• [PROBLEM]:
Among the lines of the material below, count those with the string "import". Give the number alone.

• [GIVEN DATA]:
* * *

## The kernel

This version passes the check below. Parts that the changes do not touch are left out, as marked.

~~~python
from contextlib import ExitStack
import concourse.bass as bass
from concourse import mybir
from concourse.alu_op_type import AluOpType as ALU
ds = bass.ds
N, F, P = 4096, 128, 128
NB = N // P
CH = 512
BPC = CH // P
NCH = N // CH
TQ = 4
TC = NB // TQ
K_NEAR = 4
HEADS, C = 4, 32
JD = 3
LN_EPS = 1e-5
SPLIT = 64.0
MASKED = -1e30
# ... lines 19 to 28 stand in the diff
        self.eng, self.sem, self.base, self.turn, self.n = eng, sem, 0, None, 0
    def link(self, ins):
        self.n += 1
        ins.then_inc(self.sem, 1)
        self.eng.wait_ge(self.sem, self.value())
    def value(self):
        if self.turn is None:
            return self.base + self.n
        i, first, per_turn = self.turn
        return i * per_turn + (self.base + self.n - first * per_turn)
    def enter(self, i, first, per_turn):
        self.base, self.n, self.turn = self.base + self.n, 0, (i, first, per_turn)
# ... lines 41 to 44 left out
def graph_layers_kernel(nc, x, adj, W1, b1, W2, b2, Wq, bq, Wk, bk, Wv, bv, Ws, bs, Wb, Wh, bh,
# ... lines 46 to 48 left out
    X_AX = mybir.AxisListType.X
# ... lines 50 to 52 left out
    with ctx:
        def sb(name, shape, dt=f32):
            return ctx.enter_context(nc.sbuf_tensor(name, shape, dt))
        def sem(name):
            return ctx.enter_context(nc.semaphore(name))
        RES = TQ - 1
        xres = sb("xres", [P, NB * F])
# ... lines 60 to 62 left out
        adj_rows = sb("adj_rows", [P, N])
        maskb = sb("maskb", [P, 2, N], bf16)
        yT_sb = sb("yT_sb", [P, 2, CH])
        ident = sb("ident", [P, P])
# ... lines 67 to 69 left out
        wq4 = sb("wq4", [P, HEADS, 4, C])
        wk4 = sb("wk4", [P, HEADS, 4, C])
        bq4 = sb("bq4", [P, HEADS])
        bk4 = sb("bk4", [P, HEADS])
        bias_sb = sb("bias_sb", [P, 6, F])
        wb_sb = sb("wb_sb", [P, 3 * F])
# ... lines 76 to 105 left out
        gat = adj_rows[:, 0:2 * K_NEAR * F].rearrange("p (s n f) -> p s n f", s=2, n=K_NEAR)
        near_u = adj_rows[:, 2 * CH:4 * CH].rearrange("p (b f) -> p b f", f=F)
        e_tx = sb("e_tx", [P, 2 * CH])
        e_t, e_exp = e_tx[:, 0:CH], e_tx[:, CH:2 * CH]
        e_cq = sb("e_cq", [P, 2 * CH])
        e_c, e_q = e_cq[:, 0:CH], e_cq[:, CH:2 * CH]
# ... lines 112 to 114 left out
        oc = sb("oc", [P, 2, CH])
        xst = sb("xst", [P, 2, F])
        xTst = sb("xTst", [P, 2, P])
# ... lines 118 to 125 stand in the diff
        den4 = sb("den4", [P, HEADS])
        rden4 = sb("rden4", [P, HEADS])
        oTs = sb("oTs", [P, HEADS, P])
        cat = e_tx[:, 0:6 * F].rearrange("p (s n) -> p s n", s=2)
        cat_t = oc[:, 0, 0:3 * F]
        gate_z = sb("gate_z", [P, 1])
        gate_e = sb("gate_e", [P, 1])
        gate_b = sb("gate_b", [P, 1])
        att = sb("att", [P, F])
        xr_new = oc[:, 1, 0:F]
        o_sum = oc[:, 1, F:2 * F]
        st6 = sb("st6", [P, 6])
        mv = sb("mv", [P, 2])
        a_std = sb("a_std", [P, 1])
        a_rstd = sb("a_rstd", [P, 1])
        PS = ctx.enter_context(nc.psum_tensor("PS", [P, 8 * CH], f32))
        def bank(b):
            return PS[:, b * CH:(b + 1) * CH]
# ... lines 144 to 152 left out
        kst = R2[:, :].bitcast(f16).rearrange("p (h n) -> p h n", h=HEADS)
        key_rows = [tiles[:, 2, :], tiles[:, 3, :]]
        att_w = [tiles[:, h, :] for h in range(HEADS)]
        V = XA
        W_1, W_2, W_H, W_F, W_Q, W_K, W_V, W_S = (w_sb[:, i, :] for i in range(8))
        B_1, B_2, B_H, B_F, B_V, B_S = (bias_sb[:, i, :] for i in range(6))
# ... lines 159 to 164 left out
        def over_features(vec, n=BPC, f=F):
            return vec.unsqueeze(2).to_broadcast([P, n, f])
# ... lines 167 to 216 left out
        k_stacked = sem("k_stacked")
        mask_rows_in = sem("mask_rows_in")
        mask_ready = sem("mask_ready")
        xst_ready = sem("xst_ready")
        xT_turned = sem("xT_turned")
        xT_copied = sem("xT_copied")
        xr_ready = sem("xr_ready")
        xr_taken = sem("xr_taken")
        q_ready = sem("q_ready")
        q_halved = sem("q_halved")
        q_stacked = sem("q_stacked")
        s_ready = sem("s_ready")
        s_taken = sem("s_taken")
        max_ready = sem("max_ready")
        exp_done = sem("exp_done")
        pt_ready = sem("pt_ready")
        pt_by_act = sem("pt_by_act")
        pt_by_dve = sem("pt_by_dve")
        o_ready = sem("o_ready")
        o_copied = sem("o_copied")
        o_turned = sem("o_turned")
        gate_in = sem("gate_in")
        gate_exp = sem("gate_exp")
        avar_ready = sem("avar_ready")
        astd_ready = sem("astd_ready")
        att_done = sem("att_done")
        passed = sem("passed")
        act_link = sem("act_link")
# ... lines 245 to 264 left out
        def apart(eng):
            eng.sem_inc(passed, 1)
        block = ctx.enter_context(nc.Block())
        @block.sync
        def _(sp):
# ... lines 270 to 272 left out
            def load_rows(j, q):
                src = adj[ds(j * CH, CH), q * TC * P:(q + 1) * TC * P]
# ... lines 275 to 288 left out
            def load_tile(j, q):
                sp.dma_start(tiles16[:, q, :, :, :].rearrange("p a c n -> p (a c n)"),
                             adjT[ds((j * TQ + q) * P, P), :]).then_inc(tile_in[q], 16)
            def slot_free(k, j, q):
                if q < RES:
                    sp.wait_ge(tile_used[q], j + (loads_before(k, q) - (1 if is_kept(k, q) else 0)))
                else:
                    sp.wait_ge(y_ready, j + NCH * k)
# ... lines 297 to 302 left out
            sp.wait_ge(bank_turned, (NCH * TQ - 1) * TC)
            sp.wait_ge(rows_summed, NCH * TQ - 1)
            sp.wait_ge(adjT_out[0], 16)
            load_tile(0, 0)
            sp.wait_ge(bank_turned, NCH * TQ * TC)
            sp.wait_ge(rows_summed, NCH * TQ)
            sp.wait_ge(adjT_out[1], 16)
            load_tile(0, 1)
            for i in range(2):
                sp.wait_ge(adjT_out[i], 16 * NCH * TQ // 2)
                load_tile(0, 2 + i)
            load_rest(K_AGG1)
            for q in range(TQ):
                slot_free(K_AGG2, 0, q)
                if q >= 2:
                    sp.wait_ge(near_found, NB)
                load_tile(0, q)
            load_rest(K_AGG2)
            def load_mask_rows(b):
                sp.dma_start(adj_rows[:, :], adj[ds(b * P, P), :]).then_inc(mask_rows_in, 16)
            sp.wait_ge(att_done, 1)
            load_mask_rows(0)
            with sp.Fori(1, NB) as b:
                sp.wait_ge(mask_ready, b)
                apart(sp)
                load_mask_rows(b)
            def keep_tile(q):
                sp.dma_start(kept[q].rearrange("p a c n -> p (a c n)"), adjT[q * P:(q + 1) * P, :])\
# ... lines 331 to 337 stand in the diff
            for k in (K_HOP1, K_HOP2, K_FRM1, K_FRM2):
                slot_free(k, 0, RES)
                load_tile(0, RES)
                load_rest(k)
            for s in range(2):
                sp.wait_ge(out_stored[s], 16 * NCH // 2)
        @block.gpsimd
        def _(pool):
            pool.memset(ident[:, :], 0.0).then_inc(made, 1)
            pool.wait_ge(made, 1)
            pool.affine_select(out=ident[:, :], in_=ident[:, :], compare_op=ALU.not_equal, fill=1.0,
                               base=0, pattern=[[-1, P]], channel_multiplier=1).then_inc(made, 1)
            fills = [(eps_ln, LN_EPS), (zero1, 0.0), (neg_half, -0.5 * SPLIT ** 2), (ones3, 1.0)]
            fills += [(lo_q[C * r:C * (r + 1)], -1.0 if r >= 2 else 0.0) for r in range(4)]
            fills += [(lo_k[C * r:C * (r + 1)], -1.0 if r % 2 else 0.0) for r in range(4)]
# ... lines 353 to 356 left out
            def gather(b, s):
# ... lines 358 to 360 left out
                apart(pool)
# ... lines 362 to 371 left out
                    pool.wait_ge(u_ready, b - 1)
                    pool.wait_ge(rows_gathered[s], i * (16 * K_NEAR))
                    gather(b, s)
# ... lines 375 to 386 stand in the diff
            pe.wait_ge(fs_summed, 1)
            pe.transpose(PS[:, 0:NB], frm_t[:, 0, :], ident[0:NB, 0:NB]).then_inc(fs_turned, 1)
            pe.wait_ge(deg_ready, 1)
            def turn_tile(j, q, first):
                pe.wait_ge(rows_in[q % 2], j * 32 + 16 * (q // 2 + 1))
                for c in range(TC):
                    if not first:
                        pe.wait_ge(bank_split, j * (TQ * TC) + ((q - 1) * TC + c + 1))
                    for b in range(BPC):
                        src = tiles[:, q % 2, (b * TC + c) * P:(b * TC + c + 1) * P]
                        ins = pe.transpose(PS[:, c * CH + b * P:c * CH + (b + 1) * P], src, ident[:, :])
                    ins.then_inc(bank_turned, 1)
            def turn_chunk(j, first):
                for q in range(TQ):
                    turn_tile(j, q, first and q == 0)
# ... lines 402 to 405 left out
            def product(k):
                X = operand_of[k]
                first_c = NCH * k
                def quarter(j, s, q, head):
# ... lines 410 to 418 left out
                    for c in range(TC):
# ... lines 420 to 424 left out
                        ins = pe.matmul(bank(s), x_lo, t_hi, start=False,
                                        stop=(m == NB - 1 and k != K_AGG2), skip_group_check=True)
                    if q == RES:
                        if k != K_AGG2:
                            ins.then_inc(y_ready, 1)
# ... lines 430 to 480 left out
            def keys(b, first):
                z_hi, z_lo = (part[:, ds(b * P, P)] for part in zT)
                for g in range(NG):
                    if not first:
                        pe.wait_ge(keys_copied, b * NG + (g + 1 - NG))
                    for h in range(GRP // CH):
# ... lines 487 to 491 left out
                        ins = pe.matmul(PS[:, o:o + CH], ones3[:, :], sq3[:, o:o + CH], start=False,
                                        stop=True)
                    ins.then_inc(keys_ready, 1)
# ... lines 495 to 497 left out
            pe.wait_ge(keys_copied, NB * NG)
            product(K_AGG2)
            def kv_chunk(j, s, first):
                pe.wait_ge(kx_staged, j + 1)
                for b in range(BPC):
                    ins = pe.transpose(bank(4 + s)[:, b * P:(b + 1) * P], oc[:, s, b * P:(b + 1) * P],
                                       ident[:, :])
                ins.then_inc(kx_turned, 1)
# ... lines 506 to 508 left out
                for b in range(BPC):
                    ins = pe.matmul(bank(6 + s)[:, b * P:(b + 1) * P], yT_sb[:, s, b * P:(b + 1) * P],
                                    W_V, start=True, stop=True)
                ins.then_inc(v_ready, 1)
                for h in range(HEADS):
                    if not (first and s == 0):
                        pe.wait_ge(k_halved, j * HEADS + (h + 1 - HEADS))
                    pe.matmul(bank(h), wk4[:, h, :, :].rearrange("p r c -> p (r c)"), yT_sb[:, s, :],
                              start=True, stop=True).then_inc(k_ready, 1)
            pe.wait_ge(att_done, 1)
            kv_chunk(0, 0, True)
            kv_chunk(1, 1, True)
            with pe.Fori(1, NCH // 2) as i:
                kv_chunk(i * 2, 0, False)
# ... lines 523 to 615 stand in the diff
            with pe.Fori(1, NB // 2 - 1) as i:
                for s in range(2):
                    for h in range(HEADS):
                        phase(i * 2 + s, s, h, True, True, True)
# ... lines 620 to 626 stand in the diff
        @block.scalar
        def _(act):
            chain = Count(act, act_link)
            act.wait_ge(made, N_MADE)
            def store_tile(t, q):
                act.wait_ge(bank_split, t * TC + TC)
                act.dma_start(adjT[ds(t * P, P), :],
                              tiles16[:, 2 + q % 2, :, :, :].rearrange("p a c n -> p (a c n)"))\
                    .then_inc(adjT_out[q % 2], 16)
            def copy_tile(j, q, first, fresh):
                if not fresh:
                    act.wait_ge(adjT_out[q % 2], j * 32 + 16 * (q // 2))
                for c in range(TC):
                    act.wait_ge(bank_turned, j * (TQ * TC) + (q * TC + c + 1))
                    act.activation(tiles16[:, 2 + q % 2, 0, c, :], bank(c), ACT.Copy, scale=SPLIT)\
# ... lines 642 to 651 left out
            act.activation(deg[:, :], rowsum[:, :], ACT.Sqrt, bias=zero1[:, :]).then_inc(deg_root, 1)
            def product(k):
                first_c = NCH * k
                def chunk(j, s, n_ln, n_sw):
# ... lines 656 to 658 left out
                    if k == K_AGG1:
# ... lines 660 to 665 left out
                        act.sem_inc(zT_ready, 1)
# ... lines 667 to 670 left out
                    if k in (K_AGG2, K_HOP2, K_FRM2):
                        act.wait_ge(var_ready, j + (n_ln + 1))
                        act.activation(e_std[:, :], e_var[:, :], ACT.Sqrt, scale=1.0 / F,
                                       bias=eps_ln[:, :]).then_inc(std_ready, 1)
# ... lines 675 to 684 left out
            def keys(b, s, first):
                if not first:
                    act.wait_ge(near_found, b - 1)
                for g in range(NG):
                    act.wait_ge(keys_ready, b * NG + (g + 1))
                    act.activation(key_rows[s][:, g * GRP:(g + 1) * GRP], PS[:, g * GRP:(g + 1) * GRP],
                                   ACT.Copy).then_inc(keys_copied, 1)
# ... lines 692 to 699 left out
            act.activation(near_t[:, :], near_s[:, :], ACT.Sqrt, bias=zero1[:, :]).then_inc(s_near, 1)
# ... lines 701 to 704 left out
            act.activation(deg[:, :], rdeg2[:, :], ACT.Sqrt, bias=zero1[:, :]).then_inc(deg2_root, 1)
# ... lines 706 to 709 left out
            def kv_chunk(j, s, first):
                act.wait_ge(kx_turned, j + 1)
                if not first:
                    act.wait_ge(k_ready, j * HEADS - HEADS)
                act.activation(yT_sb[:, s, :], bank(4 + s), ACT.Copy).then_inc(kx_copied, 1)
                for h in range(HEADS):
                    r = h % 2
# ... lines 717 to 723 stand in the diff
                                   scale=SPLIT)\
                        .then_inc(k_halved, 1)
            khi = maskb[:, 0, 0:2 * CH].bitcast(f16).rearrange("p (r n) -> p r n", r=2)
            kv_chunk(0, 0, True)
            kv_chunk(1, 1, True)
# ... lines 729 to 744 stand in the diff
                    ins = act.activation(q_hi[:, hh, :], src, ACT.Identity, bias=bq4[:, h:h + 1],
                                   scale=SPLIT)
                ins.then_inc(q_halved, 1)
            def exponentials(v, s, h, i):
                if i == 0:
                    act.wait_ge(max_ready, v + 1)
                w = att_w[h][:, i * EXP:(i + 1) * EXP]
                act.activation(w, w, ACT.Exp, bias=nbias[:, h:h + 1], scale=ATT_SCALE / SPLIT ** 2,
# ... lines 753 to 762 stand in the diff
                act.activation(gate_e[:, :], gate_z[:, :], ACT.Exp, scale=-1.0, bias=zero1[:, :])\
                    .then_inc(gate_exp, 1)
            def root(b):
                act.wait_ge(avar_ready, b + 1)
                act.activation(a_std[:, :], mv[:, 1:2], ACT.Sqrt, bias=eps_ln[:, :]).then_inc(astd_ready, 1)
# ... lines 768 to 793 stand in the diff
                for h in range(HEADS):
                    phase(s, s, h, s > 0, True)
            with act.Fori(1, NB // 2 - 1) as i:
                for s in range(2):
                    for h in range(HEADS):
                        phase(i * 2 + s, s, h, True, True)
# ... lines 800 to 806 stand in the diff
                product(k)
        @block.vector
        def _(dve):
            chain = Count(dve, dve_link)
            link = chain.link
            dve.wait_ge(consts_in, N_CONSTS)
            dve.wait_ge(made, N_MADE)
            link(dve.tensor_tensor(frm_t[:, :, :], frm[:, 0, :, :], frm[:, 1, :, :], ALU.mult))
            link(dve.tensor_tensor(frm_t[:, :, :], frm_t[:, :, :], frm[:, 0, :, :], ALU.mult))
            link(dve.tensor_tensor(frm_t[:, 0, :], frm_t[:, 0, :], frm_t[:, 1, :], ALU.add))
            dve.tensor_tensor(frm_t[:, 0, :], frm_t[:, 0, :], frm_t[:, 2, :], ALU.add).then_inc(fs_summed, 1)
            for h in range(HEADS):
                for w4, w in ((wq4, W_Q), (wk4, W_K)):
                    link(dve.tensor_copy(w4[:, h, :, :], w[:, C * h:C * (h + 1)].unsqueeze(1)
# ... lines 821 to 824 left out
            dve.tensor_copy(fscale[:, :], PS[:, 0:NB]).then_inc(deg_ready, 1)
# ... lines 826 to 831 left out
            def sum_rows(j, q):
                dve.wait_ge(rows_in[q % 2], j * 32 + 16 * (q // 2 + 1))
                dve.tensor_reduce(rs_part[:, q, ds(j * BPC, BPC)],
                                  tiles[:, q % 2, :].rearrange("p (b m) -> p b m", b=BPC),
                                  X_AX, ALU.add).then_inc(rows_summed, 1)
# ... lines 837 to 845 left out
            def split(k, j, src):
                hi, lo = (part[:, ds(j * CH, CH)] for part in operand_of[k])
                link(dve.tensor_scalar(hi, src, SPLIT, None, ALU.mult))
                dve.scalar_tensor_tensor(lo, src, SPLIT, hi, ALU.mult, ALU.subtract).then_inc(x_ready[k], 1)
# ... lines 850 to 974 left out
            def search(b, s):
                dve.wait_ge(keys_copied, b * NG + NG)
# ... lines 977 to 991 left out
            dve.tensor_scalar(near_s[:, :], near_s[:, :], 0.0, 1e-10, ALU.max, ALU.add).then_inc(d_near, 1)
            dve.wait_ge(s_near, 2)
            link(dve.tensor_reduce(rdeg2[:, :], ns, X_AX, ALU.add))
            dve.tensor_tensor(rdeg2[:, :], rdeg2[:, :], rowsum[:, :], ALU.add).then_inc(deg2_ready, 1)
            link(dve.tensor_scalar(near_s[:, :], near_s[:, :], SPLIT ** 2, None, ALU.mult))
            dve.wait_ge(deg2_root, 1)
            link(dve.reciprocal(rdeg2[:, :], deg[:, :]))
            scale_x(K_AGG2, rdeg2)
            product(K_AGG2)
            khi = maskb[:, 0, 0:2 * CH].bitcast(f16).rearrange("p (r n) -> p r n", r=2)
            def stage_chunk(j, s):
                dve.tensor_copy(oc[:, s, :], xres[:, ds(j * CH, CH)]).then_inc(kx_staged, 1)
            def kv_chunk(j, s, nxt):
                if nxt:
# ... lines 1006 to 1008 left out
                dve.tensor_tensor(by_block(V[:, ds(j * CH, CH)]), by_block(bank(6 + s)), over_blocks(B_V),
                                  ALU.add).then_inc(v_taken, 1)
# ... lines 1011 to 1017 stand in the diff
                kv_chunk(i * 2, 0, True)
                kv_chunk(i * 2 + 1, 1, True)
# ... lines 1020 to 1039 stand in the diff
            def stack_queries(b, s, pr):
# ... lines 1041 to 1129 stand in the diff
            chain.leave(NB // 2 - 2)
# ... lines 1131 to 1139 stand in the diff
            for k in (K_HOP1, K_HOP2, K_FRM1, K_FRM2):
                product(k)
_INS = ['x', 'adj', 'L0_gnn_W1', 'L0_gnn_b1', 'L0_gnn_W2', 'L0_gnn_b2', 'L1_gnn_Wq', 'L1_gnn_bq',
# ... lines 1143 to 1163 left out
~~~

* * *

• [RESPONSE TO THIS EXERCISE]:
4